Alla faccia della privacy
Si parla di 1000 clip audio al giorno che passano per le mani di un dipendente medio, con turni lavorativi di 9 ore. I dipendenti, intervistati dalla nota testata giornalistica, avrebbero rivelato che lo spionaggio di Alexa viene protetto dal segreto aziendale e da vari NDA. Coinvolti tutti gli utenti, anche chi sceglie di non partecipare al programma di miglioramento del riconoscimento vocale.
Una novità? Niente affatto. Sappiamo bene come compagnie del calibro di Google e Facebook cerchino in ogni modo di entrare prepotentemente in possesso dei nostri dati, che lo vogliamo o meno. Gli scandali sulla sicurezza che le coinvolgono stanno diventando sempre più frequenti e forse il consumatore ci sta facendo il callo.

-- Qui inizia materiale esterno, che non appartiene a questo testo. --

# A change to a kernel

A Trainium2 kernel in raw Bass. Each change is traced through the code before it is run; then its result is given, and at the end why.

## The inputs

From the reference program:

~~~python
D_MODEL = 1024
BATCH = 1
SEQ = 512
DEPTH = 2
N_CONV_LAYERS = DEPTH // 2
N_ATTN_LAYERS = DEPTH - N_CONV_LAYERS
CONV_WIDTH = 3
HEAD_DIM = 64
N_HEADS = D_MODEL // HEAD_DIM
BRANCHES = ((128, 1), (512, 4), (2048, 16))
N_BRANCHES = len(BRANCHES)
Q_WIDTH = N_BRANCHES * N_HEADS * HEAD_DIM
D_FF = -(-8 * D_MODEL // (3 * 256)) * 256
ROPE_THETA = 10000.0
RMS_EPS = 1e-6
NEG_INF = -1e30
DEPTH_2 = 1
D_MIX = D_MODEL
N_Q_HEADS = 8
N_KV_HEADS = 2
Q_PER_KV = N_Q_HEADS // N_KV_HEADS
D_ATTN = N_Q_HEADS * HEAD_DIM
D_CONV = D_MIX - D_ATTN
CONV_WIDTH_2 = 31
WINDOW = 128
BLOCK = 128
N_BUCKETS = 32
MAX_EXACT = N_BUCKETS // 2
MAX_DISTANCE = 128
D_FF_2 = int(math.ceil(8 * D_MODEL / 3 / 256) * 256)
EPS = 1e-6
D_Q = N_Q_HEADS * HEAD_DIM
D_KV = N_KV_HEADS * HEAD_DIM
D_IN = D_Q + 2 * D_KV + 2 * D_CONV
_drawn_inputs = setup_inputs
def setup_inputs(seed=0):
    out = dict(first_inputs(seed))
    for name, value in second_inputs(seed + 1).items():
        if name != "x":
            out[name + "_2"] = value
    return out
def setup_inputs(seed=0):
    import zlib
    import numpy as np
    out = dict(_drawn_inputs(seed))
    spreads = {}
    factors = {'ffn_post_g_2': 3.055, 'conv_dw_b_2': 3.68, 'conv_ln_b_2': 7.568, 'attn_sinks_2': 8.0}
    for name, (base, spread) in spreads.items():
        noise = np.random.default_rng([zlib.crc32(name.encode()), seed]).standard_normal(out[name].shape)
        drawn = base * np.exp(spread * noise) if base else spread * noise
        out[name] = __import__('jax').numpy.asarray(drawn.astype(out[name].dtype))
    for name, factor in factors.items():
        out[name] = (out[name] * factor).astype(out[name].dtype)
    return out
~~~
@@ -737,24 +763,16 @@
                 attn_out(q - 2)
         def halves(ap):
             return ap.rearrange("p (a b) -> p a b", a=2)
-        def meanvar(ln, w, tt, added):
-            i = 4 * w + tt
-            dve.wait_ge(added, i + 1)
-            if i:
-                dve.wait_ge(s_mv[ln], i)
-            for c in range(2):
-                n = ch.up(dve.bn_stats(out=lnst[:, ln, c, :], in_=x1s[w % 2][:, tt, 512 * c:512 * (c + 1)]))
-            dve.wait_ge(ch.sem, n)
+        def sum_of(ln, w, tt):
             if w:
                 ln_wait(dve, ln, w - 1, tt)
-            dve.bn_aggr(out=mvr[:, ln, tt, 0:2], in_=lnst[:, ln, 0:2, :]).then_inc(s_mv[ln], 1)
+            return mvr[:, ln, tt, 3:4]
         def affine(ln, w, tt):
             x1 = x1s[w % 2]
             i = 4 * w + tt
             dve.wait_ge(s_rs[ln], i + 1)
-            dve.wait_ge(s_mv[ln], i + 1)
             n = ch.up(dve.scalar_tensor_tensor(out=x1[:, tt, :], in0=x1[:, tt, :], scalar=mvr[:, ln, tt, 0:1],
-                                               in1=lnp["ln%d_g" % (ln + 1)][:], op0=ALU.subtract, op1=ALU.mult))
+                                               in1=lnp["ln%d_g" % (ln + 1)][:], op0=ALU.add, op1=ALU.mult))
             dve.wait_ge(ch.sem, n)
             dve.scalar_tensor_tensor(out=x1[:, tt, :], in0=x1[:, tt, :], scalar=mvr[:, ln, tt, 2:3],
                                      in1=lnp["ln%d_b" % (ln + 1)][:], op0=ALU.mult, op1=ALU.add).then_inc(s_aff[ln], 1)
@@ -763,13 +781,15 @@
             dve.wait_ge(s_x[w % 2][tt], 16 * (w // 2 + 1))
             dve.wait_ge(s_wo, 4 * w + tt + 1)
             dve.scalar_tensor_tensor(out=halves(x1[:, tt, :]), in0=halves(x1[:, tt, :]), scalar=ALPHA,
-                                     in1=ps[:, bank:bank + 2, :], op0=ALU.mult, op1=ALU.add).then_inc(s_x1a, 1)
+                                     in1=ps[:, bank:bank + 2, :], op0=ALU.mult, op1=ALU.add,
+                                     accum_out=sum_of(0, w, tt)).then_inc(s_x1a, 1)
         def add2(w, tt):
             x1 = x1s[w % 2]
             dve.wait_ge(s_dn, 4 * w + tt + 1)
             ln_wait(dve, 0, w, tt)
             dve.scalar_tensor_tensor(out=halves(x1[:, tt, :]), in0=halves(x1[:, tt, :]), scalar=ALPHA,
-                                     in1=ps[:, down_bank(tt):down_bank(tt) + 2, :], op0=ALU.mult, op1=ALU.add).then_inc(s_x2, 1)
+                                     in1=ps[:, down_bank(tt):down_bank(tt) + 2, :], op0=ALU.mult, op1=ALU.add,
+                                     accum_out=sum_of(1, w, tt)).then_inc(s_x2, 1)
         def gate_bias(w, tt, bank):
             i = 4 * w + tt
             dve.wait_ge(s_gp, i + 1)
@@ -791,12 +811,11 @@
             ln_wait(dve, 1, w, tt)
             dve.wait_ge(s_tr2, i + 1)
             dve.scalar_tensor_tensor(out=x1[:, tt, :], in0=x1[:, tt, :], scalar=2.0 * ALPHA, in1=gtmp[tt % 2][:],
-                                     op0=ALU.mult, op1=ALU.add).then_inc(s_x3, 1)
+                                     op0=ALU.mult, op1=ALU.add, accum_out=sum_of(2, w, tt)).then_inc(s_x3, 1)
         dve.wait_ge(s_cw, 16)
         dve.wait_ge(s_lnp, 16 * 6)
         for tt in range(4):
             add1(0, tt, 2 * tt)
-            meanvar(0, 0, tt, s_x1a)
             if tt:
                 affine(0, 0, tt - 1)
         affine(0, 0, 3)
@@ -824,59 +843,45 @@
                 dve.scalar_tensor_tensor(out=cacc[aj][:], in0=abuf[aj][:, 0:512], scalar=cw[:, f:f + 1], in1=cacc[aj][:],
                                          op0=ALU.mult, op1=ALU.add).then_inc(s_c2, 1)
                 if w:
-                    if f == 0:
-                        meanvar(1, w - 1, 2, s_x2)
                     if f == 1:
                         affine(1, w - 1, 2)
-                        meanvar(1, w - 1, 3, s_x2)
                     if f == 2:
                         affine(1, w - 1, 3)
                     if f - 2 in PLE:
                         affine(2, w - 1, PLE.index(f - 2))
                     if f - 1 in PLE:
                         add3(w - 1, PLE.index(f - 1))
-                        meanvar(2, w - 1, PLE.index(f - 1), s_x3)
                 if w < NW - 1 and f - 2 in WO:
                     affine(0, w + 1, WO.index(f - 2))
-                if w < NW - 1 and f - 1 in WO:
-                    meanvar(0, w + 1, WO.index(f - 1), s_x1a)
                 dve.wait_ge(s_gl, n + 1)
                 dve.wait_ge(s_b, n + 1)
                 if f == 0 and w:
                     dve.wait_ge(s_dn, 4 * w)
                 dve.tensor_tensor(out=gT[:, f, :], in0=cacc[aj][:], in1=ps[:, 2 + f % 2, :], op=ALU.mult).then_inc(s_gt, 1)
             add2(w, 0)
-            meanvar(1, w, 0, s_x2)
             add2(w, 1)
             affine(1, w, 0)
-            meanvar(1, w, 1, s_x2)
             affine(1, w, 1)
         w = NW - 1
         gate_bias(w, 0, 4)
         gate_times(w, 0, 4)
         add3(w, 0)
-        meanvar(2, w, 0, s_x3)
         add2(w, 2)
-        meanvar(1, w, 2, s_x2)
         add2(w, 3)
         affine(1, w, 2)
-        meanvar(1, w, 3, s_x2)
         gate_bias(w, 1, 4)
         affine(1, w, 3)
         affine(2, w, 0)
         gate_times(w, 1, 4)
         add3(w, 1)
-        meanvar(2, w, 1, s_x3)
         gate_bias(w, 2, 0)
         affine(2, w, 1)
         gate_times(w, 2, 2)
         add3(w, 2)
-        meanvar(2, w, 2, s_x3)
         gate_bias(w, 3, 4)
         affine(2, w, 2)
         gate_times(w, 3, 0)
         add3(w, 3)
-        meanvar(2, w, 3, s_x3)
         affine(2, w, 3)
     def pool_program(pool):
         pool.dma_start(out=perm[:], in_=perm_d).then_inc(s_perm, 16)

Magari stiamo iniziando a normalizzare certi tipi di comportamenti, a legittimare l’invasione della sfera privata da parte dei colossi informatici. Per cosa, poi? Per risparmiare 1 o 2 secondi con un comando vocale e il desiderio di essere sempre online. Ne varrà davvero la pena? E fin dove potranno spingersi queste multinazionali prima di incappare in pesanti guai con la legge?